I can still see Jane staring out of the window at nothing, alone in her grief and me not really knowing what to do or what to say.
I can still feel that whole body emptiness that comes with complete devastation, that horrible twisting, hurting feeling like your insides are trying to disappear into themselves, the inability to breath or swallow, the hurt and anger that something like that could happen to you. The desolation and loneliness. The hot prickling sensation at the back of your eyes that tells you that you are within seconds of floods of tears.
I could go on, but you don’t need to know any more. Except to say that every day I live with those same emotions and the same sense of loss. Some days it’s all buried away and I don’t even realise it, others it’s there just below the surface.
And I’m not alone in these feelings. Every day other people go through exactly the same thing as I did, everyone of them collecting the scars that will last forever. But there are people that can help, who understand and can talk to you.

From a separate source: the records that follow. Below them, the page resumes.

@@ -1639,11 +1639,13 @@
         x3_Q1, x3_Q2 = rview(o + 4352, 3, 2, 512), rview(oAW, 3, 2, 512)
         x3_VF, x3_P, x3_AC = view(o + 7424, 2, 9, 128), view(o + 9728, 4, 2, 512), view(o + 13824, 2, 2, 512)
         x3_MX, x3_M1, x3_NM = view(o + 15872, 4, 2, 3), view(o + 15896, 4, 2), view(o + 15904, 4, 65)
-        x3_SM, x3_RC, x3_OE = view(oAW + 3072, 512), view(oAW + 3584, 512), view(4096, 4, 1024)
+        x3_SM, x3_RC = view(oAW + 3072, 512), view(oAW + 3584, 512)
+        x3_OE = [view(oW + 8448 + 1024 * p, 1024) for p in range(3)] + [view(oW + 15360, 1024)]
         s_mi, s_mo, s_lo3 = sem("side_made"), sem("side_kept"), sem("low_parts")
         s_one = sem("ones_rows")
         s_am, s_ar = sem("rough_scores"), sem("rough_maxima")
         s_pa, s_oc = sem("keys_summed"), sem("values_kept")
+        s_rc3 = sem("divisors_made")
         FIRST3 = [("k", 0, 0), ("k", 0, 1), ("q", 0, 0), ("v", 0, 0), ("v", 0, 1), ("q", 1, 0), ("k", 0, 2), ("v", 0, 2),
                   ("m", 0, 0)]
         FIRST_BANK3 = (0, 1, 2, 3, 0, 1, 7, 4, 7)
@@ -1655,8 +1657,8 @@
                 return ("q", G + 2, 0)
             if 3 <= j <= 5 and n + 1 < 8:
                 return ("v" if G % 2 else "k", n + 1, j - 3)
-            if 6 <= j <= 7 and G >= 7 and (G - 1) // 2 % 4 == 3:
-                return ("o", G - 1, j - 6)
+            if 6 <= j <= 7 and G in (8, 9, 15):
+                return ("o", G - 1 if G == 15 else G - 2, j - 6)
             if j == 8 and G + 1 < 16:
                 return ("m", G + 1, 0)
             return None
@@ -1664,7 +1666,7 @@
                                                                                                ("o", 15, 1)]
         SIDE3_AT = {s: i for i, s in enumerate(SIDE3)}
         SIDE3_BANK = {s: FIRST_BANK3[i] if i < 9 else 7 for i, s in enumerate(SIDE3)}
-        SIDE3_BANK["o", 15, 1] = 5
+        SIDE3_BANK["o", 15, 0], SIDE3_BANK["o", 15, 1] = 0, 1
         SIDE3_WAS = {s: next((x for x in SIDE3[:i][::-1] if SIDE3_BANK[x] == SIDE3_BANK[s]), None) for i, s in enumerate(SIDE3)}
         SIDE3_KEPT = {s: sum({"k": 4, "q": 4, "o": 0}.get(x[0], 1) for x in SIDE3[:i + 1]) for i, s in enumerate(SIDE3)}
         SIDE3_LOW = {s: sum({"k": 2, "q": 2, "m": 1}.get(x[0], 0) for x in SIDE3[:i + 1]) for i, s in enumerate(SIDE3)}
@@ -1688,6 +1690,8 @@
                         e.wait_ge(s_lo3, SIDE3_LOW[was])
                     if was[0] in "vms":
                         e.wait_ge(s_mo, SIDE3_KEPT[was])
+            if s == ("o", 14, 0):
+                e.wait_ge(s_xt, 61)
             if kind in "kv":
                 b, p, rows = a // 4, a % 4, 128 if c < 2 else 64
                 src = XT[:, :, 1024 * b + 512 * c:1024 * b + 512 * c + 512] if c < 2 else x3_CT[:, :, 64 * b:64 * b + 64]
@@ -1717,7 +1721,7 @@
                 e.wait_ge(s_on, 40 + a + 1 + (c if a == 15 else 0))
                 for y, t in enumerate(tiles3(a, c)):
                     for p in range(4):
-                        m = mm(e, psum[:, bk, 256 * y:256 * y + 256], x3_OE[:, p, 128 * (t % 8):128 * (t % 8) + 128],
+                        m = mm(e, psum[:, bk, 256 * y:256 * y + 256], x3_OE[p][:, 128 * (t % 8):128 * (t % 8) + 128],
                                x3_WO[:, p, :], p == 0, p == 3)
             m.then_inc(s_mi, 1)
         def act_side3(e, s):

These people are the Foundation for the Study of Infant Death. They were there for us all the way through, and it’s for them that I am going to drag my 51 year old, slightly overweight, frame through the Sahara desert.
When we return on 15th March it will be exact 13 days to the 25th anniversary of Hannah’s death. There’s a certain synergy in that for me.
I’m lucky, life has gone on and I have four fantastic children who probably think I am slightly mad for attempting this. But it is something I have to do, for Hannah, for me, for Dom, Luke, Matthew and Caitlin, for everyone who has ever gone through the same thing as we did. And also as a roundabout way of saying ‘thank you’ to all those people – most of whom I have lost touch with – who helped with a kind word or deed back in 1984.
But most of all for FSID, maybe your money and my blisters will help towards finding a reason where so far there have been none. And then maybe another parent will never have to go through what I went through on 28 March, 1984.